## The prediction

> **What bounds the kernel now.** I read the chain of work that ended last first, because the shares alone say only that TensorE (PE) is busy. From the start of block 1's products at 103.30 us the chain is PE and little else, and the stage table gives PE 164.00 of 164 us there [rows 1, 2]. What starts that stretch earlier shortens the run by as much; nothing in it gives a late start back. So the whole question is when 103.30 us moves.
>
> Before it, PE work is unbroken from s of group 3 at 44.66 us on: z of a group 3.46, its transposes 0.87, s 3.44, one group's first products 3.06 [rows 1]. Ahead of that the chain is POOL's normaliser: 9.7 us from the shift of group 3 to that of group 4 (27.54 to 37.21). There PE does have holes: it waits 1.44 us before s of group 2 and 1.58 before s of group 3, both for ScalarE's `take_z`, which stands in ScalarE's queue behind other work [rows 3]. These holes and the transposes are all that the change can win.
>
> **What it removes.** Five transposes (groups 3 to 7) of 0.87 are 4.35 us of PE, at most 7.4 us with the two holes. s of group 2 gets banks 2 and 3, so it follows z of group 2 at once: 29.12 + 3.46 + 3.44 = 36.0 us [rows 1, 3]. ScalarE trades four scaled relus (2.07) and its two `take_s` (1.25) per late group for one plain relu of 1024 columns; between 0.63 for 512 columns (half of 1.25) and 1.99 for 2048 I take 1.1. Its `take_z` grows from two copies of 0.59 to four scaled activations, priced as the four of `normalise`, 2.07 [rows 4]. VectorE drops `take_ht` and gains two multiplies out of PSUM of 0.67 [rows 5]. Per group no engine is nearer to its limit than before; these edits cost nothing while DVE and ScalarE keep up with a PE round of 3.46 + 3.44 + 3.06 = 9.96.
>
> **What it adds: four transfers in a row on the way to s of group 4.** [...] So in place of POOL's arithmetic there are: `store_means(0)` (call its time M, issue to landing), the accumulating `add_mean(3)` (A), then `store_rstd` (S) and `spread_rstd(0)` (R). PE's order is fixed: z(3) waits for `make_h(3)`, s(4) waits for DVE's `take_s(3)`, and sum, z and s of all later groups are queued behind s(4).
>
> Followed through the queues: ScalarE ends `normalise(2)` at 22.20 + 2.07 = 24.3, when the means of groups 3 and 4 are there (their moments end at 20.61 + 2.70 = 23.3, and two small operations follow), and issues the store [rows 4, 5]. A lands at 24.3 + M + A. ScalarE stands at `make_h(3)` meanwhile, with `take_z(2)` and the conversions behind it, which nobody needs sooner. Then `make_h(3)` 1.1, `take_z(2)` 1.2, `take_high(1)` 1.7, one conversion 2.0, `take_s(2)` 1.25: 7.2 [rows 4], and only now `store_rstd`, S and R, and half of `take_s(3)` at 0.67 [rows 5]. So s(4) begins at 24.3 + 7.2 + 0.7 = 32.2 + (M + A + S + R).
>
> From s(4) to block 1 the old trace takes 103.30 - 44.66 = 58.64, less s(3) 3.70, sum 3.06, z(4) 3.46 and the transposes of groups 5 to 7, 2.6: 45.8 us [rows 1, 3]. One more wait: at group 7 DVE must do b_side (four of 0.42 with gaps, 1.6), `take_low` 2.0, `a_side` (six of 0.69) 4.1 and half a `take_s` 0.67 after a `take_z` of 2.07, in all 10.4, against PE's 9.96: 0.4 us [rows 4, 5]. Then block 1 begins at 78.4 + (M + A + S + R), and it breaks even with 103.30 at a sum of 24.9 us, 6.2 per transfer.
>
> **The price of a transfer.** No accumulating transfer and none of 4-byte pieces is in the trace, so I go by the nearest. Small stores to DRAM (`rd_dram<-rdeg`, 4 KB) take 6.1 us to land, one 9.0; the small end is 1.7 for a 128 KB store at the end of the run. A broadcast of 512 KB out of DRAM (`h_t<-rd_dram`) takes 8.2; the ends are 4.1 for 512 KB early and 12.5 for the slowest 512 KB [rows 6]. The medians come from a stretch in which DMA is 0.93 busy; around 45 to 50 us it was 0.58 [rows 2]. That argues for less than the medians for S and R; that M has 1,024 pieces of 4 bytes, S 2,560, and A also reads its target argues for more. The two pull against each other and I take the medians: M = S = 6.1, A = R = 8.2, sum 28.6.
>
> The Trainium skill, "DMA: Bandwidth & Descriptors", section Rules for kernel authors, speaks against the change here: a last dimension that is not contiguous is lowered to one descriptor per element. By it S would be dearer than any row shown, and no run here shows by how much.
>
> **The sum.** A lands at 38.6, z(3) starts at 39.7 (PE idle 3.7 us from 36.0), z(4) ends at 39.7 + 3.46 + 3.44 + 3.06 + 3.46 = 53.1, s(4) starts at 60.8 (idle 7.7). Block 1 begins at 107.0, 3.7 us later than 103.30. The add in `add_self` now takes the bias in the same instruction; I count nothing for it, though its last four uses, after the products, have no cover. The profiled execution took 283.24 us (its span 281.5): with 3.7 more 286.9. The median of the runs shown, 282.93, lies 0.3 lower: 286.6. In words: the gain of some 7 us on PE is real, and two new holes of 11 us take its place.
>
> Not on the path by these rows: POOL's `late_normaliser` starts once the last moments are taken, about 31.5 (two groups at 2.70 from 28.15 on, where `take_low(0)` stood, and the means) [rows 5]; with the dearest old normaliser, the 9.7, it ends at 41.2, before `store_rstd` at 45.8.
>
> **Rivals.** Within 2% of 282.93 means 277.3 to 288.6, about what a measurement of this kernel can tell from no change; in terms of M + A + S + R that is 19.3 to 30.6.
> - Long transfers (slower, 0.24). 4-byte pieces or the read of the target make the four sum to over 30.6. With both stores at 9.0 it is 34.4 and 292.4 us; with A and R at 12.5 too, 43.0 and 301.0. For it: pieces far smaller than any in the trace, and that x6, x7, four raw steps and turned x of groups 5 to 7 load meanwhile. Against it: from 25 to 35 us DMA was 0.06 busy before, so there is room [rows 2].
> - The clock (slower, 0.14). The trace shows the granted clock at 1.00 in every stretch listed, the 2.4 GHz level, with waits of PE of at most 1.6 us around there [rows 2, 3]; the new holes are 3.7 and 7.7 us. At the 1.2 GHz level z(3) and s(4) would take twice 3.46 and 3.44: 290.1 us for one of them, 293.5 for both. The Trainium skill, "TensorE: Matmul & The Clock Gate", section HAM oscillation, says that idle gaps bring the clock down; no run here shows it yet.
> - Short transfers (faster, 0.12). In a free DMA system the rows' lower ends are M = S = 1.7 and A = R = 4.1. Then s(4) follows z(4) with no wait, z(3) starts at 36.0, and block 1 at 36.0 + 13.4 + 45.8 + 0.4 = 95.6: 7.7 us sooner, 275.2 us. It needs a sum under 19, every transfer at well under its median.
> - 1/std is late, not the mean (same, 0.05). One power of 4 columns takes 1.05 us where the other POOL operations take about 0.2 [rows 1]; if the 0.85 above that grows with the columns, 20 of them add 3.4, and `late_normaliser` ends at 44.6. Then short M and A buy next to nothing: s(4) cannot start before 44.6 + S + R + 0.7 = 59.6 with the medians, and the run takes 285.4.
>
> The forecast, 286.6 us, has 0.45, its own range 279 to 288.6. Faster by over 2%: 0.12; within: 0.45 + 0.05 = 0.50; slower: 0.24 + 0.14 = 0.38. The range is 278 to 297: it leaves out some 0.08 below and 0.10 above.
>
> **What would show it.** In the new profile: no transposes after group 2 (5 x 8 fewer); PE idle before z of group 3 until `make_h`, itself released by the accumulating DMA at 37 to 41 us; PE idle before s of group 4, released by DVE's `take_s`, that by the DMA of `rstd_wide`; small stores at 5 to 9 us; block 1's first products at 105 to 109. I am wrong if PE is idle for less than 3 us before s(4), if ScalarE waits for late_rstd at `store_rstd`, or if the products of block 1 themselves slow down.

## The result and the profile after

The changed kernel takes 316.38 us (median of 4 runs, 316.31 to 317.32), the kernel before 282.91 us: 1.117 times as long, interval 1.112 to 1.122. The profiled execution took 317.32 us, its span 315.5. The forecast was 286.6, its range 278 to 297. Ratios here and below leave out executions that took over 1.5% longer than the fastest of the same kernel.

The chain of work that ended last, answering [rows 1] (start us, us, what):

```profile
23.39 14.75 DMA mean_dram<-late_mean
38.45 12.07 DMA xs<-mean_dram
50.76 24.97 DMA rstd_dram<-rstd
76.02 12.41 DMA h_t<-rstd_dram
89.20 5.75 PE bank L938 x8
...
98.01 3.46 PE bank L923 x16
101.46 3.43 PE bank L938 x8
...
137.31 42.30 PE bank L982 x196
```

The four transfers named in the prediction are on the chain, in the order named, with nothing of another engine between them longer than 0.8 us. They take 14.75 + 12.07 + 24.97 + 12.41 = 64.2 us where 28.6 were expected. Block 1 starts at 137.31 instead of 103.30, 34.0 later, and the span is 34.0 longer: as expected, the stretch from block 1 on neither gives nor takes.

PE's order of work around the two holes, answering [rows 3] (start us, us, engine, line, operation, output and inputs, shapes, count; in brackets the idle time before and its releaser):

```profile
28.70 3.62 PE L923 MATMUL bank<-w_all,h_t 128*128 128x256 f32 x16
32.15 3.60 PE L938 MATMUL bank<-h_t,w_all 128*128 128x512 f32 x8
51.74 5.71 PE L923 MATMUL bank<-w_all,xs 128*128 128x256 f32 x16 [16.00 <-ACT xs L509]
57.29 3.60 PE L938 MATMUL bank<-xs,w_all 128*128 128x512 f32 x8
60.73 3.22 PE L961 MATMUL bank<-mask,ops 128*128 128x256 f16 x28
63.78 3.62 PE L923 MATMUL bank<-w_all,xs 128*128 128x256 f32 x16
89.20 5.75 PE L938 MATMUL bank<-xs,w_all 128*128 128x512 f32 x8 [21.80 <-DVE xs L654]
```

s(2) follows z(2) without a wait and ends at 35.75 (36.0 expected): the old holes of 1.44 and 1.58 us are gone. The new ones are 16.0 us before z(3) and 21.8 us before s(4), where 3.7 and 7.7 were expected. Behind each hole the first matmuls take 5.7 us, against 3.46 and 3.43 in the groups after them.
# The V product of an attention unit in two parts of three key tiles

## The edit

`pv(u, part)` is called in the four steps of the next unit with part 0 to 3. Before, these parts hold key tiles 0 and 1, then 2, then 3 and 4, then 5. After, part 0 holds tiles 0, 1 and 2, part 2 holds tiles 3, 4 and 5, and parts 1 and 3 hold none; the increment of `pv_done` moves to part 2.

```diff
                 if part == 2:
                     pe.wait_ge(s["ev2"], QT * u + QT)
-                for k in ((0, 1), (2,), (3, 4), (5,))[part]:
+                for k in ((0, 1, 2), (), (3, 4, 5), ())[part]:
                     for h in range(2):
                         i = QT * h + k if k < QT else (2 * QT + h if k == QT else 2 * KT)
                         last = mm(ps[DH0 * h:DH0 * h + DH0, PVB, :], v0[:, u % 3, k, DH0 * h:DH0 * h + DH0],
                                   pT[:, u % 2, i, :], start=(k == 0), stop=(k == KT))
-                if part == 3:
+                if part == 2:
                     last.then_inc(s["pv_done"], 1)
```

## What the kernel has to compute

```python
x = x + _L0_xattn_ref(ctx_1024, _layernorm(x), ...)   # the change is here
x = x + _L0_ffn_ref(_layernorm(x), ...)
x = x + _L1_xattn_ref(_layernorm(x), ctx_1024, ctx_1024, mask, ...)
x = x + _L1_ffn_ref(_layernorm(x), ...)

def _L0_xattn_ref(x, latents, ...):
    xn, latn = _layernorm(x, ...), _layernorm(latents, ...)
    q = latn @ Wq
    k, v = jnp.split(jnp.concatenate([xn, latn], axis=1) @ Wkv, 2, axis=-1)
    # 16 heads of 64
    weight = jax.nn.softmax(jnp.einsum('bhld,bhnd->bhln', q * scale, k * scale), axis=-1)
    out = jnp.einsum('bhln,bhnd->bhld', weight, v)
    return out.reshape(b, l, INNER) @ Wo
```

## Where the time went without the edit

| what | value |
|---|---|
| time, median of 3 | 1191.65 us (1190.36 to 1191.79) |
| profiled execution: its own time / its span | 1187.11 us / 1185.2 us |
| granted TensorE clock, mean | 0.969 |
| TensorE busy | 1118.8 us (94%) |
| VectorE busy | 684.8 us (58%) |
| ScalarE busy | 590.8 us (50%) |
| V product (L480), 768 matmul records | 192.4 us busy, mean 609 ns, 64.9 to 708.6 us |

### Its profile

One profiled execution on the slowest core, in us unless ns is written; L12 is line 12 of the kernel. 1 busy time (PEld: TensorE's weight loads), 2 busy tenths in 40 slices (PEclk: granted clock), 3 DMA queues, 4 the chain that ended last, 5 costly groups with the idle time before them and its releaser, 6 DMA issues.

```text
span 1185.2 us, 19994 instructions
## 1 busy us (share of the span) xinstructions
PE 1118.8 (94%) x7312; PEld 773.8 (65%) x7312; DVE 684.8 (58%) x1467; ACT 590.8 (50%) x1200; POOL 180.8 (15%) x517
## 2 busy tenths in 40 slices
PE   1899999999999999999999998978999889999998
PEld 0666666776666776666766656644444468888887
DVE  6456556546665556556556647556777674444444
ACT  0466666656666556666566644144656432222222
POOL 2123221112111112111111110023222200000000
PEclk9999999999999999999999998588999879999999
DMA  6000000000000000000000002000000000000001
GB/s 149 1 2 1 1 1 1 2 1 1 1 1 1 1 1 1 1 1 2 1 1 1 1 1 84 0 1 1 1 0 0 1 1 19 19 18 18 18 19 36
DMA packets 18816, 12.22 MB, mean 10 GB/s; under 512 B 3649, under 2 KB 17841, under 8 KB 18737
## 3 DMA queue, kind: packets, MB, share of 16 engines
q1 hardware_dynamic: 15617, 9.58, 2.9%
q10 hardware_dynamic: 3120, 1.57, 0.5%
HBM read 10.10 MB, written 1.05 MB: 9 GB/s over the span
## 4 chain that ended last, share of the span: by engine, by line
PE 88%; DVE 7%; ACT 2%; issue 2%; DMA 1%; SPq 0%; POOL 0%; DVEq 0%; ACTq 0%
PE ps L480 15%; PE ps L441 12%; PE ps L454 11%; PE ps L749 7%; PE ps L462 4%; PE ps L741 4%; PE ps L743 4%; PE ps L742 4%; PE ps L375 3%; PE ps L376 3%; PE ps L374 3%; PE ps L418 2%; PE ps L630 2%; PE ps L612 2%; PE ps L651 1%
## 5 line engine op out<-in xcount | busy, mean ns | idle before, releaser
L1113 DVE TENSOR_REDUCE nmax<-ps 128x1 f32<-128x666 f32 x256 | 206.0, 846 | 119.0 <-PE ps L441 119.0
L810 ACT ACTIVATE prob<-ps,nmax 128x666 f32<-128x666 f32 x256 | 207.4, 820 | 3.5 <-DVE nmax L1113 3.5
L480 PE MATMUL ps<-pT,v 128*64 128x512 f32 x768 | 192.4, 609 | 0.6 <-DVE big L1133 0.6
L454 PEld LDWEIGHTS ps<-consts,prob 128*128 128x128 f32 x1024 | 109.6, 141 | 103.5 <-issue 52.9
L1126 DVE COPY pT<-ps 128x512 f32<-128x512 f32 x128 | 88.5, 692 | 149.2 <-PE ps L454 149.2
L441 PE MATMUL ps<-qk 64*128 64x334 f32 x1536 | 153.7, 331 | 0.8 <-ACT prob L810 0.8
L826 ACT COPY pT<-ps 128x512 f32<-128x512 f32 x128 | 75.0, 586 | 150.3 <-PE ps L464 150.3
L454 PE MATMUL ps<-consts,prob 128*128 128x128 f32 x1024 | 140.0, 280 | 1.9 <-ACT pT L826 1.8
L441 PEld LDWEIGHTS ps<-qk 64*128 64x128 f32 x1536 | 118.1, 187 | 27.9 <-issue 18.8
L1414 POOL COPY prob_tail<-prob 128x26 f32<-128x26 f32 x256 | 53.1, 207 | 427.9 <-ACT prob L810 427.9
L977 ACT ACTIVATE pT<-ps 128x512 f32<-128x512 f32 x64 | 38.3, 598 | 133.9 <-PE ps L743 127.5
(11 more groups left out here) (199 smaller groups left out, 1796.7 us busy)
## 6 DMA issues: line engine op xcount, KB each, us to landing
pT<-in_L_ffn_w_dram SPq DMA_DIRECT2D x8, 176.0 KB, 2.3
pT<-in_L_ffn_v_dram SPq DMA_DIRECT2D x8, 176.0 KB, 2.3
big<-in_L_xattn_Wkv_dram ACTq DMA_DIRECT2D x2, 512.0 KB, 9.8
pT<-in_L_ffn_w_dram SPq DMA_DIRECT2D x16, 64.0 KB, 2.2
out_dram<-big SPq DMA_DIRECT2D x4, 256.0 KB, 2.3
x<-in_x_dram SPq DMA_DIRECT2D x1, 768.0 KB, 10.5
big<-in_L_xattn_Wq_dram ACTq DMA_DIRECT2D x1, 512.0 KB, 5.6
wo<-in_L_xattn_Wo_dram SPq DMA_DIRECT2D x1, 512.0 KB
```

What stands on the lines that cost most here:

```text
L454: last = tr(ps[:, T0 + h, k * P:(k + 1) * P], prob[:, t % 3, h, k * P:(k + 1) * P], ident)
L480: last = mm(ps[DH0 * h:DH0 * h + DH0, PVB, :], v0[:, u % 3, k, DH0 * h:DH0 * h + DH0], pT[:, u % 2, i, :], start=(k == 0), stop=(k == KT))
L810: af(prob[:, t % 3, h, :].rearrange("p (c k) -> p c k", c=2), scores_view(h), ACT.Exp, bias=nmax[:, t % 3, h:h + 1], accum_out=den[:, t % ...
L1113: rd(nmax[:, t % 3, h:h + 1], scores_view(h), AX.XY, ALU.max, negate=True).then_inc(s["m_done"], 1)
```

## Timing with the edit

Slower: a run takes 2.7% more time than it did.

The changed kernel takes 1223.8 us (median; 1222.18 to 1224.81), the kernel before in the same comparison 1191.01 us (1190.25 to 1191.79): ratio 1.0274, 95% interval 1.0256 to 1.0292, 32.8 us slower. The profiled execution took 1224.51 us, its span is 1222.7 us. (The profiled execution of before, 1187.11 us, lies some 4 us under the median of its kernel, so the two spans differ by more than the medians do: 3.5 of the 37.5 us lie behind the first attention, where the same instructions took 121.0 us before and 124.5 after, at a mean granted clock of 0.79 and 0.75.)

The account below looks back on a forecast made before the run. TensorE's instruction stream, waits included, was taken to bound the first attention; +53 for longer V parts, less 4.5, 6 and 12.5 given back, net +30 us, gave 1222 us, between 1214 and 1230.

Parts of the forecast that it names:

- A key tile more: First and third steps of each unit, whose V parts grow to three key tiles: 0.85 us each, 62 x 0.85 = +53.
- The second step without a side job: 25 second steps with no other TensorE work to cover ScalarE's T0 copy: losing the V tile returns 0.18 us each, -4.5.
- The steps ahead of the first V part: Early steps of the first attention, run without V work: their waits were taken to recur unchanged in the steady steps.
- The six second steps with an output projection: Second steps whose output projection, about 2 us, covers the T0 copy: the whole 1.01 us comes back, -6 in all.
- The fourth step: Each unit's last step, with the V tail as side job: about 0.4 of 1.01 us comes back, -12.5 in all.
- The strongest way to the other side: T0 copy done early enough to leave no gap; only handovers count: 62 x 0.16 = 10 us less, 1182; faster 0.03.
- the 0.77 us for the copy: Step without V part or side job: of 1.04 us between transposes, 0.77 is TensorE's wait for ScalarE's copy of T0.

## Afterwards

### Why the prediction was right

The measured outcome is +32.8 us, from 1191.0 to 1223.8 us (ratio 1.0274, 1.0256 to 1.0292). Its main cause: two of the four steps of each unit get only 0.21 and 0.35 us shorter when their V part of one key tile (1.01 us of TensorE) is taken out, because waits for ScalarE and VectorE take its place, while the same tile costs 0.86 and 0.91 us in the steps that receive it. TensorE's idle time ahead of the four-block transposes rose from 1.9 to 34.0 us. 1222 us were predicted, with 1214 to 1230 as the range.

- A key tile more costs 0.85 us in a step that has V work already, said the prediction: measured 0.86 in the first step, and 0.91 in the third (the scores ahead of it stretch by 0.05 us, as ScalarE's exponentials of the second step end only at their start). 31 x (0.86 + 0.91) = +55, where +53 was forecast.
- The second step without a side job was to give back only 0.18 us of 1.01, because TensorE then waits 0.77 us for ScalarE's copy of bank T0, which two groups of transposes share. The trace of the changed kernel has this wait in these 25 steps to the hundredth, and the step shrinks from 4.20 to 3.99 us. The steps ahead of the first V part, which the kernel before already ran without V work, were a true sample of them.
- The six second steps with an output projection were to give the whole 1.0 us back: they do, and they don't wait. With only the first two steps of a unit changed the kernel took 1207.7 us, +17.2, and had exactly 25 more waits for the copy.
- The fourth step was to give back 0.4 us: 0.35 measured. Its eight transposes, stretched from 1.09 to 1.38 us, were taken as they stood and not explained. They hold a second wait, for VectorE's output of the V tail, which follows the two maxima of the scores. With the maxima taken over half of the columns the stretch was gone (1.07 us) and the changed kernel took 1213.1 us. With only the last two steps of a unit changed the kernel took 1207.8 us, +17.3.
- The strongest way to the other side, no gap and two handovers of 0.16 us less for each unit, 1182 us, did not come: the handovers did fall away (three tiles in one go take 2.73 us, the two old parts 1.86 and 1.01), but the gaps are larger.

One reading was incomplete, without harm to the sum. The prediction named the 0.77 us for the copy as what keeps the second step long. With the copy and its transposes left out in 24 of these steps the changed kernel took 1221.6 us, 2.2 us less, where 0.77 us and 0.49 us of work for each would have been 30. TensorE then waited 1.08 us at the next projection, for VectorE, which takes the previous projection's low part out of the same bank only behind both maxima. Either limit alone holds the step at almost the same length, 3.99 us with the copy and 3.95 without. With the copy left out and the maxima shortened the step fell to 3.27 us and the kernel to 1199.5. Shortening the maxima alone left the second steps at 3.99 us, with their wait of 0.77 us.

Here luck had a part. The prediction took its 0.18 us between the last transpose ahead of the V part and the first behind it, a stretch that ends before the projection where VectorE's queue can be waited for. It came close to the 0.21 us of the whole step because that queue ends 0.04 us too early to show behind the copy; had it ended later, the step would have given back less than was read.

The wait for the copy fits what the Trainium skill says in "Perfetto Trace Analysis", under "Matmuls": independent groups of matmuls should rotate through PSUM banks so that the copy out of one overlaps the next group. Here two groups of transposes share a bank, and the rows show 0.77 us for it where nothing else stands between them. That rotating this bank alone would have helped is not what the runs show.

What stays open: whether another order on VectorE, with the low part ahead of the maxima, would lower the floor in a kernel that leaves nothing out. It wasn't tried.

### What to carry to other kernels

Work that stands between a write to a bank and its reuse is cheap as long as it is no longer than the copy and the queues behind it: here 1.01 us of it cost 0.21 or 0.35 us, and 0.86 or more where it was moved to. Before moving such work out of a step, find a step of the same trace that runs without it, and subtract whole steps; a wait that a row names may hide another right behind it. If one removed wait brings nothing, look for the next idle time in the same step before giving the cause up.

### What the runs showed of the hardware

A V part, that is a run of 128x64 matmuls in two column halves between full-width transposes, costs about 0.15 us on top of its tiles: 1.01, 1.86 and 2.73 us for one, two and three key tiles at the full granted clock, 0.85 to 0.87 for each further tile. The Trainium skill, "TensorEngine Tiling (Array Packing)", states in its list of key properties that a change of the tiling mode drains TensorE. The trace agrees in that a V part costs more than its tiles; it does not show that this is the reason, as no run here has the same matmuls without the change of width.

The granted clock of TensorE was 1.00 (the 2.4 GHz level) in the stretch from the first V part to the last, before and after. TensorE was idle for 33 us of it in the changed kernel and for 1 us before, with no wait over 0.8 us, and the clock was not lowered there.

_ _ _

» **WORK ITEM**
Find every line in the records that uses the string "operations", then copy it.

» **WRITTEN SOLUTION**
> Followed through the queues: ScalarE ends `normalise(2)` at 22.20 + 2.07 = 24.3, when the means of groups 3 and 4 are there (their moments end at 20.61 + 2.70 = 23.3, and two small operations follow), and issues the store [rows 4, 5]. A lands at 24.3 + M + A. ScalarE stands at `make_h(3)` meanwhile, with `take_z(2)` and the conversions behind it, which nobody needs sooner. Then `make_h(3)` 1.1, `take_z(2)` 1.2, `take_high(1)` 1.7, one conversion 2.0, `take_s(2)` 1.25: 7.2 [rows 4], and only now `store_rstd`, S and R, and half of `take_s(3)` at 0.67 [rows 5]. So s(4) begins at 24.3 + 7.2 + 0.7 = 32.2 + (M + A + S + R).
> - 1/std is late, not the mean (same, 0.05). One power of 4 columns takes 1.05 us where the other POOL operations take about 0.2 [rows 1]; if the 0.85 above that grows with the columns, 20 of them add 3.4, and `late_normaliser` ends at 44.6. Then short M and A buy next to nothing: s(4) cannot start before 44.6 + S + R + 0.7 = 59.6 with the medians, and the run takes 285.4.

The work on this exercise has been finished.